Und - vielleicht soll Abraham aber auch etwas über sich selbst herausfinden: Wie schnell ein Mensch bereit sein kann, einen anderen zu opfern, dann, wenn er damit ein Ziel erreichen will, wenn er MEHR haben will als er bisher hatte.
Und wie schnell man meinen kann, Gott wolle das so.

 
Liebe Schwestern und Brüder,

es ist sicher kein Zufall, dass die Liturgie diese Abrahamsgeschichte so nahe an den Beginn der Österlichen Bußzeit gestellt hat, sondern ich denke, es ist die Aufforderung, auch unser Gottesbild zu überprüfen.

Was ist das für ein Gott, den wir hier verehren, und auf den wir in diesen heiligen 40 Tagen zugehen wollen???

Ist das ein Gott, den wir dauernd bei Laune halten müssen mit schweren Dingen, die wir uns auferlegen??

Ein Gott, der Opfer will - je größer desto besser --- je härter um so lieber?

Je mehr weh es tut, um so mehr freut sich dieser Gott?????

Oder ist er nicht vielleicht doch ganz anders: Ein Gott, der keine schweren Bußübungen und Verrenkungen will, sondern Barmherzigkeit, Gerechtigkeit, Frieden -- sondern ein Gott, der Menschen sucht, die miteinander teilen und füreinander da sind - im Gebet und in Taten?

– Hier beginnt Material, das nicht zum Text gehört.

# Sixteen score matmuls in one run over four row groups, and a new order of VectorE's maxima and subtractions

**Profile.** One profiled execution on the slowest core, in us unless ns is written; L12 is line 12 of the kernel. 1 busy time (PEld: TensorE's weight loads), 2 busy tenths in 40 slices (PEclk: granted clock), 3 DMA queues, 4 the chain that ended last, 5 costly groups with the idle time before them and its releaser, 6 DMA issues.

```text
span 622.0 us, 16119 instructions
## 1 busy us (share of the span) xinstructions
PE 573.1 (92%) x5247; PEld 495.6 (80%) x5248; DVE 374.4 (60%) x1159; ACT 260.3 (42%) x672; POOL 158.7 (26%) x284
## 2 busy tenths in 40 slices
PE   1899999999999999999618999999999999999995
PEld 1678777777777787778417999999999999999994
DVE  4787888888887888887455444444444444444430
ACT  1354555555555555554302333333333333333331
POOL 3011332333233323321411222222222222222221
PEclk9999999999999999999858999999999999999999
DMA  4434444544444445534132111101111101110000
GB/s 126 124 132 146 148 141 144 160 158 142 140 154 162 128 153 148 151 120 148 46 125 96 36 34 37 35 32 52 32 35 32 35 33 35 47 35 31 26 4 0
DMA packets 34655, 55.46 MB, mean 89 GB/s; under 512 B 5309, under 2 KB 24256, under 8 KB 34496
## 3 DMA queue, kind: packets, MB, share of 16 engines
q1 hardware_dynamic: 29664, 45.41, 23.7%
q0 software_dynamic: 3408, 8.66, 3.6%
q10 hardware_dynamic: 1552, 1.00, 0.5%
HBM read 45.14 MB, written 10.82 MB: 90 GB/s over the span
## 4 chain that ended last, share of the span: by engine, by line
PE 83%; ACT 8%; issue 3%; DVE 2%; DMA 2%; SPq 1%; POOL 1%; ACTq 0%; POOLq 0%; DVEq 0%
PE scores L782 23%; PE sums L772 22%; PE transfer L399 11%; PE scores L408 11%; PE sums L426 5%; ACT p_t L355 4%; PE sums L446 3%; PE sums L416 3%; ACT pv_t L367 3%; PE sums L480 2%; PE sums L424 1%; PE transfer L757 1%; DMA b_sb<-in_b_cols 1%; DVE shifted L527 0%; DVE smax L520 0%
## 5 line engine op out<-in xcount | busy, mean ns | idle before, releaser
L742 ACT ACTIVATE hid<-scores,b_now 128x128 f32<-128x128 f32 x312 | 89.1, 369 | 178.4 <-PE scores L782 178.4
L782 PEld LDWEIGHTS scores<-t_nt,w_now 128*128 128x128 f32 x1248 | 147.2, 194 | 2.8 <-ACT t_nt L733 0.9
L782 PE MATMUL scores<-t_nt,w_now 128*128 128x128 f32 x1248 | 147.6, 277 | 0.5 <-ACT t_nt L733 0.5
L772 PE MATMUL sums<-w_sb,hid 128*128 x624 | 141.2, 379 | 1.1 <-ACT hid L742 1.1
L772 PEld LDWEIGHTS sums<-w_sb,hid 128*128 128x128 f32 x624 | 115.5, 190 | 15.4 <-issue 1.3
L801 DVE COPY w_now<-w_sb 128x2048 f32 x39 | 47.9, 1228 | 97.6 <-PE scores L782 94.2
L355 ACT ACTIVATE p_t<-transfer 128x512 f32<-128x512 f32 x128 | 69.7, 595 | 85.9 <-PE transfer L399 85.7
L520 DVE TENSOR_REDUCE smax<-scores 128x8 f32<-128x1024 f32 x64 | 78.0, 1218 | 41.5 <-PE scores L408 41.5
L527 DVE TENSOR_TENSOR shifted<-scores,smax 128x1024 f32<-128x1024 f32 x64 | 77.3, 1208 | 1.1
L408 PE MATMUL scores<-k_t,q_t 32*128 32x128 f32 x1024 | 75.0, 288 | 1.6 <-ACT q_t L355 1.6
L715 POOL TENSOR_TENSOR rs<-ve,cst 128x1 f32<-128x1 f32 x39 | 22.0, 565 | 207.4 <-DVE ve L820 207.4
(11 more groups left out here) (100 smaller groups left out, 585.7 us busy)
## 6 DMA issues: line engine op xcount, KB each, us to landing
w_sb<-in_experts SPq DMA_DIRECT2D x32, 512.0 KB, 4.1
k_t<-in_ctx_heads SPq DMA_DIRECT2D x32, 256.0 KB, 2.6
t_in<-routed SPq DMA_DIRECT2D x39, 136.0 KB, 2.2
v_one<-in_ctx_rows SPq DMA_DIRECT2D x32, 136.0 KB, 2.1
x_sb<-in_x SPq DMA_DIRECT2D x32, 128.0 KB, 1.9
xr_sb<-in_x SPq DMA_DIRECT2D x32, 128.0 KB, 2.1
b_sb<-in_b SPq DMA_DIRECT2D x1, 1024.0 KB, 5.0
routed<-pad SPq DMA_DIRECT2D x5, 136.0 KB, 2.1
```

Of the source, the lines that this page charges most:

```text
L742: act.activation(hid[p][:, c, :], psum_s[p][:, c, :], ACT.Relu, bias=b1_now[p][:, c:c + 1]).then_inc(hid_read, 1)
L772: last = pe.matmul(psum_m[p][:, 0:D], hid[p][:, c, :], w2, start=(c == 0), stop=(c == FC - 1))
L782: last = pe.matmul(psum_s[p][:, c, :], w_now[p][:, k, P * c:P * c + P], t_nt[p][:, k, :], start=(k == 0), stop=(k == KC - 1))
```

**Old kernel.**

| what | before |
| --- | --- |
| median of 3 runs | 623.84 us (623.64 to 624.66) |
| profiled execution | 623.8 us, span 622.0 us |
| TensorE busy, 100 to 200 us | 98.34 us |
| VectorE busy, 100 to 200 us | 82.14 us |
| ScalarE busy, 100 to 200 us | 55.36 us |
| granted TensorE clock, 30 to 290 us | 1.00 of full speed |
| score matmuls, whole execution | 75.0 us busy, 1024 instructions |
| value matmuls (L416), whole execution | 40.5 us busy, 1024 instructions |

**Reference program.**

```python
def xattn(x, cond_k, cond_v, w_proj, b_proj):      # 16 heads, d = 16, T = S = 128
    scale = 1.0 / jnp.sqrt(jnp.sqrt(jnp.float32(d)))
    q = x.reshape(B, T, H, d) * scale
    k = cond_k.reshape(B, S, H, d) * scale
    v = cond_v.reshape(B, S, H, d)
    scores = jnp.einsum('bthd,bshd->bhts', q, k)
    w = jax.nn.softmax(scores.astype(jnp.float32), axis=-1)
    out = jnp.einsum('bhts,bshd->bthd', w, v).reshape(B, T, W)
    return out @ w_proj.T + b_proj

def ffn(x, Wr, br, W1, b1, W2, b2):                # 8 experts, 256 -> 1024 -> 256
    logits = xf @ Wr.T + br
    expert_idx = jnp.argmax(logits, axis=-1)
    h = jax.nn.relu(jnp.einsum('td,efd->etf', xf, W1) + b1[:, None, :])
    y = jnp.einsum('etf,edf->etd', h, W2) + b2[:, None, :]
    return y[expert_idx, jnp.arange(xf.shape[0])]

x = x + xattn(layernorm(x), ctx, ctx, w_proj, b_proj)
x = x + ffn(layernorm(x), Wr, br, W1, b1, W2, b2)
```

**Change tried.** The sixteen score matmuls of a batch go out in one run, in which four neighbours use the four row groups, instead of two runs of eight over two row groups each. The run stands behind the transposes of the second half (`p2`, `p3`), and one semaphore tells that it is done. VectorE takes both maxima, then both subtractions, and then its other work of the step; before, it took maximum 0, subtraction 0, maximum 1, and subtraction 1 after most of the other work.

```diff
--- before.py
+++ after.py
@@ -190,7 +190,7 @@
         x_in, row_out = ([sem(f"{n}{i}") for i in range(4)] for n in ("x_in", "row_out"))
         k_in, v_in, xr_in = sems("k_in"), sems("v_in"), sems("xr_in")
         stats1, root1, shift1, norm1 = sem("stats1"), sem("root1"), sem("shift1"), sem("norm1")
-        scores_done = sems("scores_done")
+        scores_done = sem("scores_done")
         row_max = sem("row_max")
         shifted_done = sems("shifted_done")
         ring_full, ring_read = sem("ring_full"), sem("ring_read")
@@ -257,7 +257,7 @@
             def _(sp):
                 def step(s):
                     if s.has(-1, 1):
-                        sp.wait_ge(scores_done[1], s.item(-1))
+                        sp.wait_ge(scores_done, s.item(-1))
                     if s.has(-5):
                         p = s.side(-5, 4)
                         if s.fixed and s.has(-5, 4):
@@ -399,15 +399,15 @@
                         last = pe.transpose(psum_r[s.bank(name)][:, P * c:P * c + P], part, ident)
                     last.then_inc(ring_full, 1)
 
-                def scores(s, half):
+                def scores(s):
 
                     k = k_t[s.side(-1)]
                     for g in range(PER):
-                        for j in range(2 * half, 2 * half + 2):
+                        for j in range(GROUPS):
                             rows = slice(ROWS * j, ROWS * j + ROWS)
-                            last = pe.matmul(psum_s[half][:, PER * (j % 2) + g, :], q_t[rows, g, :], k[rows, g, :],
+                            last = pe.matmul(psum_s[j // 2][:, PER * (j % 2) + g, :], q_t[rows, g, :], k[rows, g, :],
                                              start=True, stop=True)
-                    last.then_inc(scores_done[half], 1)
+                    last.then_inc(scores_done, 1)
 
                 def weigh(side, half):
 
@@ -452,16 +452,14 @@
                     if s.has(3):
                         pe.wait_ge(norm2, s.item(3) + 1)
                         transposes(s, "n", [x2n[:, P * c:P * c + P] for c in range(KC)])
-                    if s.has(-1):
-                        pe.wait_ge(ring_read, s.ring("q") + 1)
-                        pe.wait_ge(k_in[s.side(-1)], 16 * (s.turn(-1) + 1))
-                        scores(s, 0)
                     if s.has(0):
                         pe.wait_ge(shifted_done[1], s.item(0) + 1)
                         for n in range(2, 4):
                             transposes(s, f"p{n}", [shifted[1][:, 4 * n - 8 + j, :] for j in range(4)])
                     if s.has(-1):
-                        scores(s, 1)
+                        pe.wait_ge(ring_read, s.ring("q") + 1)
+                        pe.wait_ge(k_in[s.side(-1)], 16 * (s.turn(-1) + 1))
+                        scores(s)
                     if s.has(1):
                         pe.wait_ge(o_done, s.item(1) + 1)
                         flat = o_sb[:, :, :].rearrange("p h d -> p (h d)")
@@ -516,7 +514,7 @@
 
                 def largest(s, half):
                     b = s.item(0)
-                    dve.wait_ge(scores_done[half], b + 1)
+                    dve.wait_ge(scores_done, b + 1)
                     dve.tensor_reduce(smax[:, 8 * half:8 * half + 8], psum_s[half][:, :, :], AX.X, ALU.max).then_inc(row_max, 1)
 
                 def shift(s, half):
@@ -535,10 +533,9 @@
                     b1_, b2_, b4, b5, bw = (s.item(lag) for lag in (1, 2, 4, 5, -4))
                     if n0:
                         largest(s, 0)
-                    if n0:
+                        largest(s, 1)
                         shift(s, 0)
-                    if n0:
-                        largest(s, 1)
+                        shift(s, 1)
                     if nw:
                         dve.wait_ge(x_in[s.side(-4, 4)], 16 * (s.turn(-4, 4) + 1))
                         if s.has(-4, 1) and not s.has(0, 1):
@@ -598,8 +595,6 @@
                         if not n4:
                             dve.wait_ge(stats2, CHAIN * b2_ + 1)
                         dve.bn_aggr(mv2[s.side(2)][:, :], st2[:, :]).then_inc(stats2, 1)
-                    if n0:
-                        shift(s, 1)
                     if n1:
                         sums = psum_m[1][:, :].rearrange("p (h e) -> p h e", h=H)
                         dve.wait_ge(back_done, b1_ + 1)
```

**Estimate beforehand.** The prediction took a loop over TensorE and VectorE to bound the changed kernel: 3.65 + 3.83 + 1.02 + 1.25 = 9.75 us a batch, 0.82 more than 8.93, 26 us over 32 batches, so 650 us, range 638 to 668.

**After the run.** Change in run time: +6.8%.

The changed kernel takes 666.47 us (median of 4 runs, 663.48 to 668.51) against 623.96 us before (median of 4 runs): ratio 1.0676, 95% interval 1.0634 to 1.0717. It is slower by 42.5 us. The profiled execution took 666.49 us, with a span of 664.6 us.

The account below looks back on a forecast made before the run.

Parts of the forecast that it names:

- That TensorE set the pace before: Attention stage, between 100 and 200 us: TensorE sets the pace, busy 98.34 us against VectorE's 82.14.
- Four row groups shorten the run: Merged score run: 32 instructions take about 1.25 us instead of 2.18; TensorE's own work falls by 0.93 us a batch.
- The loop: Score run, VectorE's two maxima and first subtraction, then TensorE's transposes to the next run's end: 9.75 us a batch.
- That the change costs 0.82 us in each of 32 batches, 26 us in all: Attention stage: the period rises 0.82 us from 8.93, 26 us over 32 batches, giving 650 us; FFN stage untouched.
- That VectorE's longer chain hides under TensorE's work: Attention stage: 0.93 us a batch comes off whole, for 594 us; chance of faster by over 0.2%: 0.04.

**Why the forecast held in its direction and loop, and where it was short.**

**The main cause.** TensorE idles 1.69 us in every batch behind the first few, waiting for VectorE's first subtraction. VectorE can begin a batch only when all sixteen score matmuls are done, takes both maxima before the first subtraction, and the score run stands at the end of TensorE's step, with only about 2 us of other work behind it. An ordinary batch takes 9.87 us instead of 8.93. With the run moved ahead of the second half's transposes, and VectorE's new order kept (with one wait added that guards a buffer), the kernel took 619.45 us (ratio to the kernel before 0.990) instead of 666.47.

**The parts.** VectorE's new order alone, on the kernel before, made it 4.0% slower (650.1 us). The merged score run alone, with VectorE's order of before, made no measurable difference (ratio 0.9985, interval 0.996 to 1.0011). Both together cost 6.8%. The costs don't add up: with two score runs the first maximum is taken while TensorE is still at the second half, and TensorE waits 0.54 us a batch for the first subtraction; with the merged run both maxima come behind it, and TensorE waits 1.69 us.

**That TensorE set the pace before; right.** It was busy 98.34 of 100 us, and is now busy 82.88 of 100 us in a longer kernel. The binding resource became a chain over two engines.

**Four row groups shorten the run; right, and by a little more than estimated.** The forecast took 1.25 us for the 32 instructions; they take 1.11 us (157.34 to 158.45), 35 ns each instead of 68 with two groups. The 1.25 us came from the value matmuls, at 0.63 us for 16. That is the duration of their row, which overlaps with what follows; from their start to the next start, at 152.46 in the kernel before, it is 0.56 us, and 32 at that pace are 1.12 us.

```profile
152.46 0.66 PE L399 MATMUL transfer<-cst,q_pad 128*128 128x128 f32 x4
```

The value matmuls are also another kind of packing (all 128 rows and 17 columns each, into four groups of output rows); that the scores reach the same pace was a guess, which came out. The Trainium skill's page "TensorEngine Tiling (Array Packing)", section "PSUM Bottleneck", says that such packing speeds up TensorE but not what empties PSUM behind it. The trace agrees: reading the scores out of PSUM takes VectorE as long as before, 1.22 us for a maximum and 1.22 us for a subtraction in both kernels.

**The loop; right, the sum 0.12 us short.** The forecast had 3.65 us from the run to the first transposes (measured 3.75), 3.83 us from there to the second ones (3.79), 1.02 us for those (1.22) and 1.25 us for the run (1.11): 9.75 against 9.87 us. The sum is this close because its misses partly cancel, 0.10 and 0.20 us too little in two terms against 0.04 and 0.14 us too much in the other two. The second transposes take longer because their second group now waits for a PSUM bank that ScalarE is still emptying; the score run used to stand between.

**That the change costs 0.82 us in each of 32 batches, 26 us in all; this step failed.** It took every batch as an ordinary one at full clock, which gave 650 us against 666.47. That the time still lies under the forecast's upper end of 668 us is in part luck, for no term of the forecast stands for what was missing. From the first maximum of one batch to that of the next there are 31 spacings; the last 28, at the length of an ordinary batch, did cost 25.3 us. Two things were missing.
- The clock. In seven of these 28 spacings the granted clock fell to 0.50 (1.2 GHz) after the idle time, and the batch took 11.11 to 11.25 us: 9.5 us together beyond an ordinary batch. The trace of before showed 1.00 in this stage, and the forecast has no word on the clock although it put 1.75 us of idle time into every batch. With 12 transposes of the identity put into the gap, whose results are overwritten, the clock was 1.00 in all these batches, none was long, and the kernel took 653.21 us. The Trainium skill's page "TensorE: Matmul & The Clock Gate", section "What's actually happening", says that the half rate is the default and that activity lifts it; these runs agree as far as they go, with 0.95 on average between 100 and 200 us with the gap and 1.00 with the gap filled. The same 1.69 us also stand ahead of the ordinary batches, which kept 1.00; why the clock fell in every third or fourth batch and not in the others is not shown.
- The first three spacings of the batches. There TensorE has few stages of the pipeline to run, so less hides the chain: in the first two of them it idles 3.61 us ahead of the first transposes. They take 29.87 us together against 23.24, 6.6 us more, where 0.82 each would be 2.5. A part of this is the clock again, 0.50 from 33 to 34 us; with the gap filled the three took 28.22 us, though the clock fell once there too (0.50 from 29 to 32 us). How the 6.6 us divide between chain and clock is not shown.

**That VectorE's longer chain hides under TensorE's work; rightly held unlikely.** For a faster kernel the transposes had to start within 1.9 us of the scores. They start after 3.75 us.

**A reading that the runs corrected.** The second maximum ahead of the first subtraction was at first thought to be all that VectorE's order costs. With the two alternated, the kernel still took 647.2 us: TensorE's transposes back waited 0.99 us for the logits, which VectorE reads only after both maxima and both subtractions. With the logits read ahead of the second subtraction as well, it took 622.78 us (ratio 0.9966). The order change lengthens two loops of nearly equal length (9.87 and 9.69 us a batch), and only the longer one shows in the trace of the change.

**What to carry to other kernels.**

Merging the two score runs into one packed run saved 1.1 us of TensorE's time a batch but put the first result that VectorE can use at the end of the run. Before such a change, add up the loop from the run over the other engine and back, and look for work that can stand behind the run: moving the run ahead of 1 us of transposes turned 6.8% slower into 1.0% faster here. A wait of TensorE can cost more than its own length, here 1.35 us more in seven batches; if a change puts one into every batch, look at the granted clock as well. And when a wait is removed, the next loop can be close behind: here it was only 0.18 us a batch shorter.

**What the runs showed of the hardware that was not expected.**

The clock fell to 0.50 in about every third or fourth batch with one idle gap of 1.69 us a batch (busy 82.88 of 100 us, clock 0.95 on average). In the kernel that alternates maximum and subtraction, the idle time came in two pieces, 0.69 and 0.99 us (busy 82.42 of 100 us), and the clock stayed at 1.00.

Ist das ein Gott, den man fürchten muss -- oder ein Gott, den man lieben kann?

Die Antwort muss wohl jede und jeder selbst suchen.

Gott schenkt uns die Zeit dazu -- 40 Tage als Zeit des Heiles und der Gnade.

Ich will dir Segen schenken in Fülle, so sagt Gott zu Abraham ---- so viel Segen, dass Abraham ihn gar nicht alle für sich behalten kann, sondern selbst zum Segen wird für andere. Das ist die Zusage Gottes.

Und diese Segens-Zusage Gottes, liebe Schwestern und Brüder, die gilt auch uns – damit auch wir Segen sind für andere.

Ich wünsche Ihnen eine fruchtbare Fastenzeit -
als eine spannende Zeit mit einem Gott, der schon unser Leben will, sogar unser ganzes Leben --
aber eben nicht als Opfer für sich selbst,
sondern damit es zum Segen wird - für uns und für andere.